*REQUIRED WORK:* Each line below with the word "account" needs to be copied.

*RAW DATA:*
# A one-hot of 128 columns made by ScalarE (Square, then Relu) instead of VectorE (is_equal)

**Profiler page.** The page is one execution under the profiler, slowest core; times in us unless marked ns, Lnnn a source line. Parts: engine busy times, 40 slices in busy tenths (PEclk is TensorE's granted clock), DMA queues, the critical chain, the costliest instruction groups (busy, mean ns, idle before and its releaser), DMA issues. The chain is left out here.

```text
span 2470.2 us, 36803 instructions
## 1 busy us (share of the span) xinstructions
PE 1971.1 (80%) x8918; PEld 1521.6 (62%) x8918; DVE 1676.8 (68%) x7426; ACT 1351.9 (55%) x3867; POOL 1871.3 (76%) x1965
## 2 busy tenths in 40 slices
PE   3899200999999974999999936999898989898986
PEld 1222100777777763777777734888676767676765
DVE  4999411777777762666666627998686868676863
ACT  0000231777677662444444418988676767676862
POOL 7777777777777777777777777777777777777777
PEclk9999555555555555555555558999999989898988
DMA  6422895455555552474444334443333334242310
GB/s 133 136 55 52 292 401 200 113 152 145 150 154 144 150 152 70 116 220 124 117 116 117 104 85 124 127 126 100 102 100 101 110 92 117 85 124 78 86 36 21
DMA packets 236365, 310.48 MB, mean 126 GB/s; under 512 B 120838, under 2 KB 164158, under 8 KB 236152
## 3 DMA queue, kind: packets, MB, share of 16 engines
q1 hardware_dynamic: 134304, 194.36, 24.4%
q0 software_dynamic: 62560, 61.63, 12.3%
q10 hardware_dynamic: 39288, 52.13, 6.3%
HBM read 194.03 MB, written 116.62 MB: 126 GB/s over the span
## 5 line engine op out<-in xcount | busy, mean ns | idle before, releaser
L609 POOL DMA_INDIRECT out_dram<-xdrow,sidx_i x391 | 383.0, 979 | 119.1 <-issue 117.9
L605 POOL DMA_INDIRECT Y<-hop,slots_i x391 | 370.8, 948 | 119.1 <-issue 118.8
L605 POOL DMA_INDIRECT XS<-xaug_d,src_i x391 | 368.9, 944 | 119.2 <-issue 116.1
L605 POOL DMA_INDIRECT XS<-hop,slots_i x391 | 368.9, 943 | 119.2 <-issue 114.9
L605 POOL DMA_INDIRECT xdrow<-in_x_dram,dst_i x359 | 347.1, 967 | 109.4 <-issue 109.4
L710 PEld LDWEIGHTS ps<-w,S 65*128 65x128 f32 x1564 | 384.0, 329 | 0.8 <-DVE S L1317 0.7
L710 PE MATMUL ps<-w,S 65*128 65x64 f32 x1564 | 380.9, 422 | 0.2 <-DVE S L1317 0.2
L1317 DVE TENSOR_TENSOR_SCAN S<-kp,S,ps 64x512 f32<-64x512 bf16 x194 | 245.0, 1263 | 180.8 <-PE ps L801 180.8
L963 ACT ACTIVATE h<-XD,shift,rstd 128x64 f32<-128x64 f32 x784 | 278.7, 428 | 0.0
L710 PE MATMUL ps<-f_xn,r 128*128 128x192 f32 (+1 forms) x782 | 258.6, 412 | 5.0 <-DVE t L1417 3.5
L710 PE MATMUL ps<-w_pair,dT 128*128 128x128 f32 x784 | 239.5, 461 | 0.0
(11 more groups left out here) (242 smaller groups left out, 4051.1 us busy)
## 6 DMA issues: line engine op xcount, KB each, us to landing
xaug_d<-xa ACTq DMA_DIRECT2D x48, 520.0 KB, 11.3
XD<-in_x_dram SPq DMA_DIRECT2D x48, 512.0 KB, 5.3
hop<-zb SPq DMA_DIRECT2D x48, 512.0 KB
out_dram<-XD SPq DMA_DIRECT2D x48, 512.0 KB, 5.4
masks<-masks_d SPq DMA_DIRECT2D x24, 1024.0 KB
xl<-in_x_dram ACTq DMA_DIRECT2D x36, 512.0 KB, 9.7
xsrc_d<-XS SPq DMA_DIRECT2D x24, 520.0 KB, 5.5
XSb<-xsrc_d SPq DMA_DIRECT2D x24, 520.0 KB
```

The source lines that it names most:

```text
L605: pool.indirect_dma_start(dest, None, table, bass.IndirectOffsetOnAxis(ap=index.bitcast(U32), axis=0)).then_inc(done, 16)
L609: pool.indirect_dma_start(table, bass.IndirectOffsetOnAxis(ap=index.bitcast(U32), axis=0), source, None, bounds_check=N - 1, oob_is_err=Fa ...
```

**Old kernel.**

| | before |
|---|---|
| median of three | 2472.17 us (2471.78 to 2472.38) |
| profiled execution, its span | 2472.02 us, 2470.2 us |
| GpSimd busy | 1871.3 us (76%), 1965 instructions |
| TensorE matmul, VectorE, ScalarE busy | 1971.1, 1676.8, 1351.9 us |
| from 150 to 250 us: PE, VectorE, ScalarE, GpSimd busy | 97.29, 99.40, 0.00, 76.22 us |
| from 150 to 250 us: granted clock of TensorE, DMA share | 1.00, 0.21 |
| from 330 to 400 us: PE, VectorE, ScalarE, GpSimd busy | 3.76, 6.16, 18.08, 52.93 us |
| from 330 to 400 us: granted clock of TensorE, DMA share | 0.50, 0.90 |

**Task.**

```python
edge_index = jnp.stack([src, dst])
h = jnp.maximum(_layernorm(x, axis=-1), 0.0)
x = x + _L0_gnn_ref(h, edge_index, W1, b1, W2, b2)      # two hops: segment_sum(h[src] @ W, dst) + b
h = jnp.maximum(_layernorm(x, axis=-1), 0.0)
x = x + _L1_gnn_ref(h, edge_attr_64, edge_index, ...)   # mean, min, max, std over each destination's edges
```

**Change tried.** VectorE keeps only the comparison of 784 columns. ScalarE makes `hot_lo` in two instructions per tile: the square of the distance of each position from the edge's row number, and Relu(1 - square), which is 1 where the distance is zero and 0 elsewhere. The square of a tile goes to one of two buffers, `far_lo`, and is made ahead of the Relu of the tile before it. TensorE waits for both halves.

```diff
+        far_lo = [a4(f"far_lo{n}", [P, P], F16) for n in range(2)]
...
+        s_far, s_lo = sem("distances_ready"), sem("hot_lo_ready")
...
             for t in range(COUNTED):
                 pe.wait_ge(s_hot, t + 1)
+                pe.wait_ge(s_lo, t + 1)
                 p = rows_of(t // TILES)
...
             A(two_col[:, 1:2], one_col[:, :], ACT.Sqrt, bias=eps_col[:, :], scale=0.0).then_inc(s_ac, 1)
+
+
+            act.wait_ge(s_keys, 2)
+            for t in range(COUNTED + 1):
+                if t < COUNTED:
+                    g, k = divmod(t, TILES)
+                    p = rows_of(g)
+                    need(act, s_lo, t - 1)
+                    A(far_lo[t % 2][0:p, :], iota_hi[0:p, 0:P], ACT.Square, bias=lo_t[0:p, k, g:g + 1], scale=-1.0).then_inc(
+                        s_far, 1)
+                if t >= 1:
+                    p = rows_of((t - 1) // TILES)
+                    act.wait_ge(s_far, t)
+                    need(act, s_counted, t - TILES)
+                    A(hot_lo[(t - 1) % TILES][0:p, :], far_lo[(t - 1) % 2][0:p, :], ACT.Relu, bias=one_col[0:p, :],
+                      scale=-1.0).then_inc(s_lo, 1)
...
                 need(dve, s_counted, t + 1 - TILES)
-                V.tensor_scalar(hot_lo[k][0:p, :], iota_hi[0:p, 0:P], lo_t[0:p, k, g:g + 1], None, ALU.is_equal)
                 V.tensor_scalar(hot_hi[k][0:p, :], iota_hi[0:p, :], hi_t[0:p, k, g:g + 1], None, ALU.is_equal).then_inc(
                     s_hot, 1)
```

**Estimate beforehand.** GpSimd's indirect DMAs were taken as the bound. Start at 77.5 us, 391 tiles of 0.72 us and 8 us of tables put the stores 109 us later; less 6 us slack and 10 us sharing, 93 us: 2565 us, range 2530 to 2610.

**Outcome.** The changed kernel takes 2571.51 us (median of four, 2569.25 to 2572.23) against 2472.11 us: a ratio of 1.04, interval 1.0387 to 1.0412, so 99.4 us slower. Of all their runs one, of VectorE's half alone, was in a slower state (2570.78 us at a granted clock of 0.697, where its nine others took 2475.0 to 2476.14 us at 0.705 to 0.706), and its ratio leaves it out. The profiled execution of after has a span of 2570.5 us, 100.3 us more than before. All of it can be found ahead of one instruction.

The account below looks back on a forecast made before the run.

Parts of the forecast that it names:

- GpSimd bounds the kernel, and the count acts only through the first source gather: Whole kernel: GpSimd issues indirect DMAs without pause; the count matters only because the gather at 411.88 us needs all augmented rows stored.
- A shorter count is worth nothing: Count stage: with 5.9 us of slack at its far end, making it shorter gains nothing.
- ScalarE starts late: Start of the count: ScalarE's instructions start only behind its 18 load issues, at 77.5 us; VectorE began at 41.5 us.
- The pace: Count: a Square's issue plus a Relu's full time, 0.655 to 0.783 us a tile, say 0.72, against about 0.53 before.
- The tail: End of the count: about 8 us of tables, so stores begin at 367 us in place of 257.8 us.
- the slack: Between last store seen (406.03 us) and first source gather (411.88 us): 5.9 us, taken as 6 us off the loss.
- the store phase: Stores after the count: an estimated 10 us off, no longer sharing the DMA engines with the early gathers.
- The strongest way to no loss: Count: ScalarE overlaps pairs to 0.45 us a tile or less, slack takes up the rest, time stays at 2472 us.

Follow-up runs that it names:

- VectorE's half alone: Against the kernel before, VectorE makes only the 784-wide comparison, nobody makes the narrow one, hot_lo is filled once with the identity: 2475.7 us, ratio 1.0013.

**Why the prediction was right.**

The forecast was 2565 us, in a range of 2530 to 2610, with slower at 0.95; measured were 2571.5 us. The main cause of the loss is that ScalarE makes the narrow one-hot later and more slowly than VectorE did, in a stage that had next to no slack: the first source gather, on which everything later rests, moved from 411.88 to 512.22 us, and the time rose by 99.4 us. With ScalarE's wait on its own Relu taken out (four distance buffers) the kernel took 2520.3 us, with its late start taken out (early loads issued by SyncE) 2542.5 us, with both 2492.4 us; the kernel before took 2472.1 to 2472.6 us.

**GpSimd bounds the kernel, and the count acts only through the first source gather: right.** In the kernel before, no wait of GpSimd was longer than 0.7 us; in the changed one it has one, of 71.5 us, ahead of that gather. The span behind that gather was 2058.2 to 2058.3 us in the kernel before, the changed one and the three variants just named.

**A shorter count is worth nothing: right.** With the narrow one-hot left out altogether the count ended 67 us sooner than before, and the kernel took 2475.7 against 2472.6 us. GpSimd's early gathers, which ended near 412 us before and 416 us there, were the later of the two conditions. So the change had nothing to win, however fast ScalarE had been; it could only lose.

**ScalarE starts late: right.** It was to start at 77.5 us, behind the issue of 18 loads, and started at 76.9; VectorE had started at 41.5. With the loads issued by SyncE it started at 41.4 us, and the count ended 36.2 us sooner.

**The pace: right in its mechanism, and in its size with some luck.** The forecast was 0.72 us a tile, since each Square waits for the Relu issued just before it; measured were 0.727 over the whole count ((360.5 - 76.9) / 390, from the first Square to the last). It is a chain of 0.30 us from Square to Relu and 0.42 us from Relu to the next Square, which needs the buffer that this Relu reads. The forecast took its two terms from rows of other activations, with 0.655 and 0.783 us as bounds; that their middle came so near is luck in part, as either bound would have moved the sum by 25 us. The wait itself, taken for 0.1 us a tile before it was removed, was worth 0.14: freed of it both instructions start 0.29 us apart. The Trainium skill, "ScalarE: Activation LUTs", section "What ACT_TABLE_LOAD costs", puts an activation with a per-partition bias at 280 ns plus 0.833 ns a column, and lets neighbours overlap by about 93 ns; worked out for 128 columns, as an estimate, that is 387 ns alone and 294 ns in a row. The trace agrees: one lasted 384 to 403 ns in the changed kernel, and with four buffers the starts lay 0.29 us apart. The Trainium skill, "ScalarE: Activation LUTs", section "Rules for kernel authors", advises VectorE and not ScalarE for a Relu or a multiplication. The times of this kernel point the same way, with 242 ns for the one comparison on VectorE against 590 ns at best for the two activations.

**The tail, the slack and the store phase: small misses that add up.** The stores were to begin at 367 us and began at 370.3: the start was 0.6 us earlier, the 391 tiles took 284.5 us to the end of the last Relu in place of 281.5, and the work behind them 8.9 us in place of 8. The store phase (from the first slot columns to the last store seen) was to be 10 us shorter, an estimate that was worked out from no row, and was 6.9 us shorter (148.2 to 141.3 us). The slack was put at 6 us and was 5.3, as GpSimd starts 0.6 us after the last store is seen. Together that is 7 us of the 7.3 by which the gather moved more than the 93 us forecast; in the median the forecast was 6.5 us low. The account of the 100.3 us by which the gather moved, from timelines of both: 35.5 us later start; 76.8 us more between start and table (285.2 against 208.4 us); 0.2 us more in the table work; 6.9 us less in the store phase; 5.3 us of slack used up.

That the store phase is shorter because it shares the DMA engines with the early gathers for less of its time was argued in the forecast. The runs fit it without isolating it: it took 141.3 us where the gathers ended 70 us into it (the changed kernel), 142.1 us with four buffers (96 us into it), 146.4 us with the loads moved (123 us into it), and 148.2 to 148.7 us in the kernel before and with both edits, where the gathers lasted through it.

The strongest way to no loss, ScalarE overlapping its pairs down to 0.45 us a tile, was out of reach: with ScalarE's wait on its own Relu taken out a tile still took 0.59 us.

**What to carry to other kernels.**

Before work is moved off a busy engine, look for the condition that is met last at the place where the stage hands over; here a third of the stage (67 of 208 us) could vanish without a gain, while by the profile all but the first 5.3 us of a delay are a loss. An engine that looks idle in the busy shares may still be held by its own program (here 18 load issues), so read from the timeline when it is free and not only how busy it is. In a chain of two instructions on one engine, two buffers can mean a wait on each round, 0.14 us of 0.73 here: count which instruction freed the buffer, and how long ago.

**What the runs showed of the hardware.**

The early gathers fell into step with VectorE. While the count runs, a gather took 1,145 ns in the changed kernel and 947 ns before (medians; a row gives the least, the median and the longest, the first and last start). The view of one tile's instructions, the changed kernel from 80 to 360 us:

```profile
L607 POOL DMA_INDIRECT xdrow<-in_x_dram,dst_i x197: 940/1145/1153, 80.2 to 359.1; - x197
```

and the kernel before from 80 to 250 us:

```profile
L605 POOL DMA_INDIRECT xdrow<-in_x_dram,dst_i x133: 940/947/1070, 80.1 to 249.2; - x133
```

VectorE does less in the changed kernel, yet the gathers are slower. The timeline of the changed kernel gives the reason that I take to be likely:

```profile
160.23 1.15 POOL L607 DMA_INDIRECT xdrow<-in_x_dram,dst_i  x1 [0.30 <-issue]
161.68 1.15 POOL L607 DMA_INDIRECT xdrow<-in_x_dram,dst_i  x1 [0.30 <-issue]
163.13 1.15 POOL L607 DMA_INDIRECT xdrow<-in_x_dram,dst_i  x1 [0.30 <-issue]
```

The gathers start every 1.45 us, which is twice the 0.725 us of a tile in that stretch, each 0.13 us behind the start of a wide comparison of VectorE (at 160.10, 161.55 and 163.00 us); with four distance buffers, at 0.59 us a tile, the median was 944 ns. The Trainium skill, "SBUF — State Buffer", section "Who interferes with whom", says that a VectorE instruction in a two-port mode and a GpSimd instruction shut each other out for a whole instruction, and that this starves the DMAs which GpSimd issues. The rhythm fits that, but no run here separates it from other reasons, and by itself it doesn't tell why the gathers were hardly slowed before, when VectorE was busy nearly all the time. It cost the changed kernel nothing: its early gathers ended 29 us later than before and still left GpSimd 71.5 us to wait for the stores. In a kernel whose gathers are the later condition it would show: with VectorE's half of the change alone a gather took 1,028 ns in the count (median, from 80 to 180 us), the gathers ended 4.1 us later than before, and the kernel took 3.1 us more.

*FINISHED TASK:*
The account below looks back on a forecast made before the run.
**The tail, the slack and the store phase: small misses that add up.** The stores were to begin at 367 us and began at 370.3: the start was 0.6 us earlier, the 391 tiles took 284.5 us to the end of the last Relu in place of 281.5, and the work behind them 8.9 us in place of 8. The store phase (from the first slot columns to the last store seen) was to be 10 us shorter, an estimate that was worked out from no row, and was 6.9 us shorter (148.2 to 141.3 us). The slack was put at 6 us and was 5.3, as GpSimd starts 0.6 us after the last store is seen. Together that is 7 us of the 7.3 by which the gather moved more than the 93 us forecast; in the median the forecast was 6.5 us low. The account of the 100.3 us by which the gather moved, from timelines of both: 35.5 us later start; 76.8 us more between start and table (285.2 against 208.4 us); 0.2 us more in the table work; 6.9 us less in the store phase; 5.3 us of slack used up.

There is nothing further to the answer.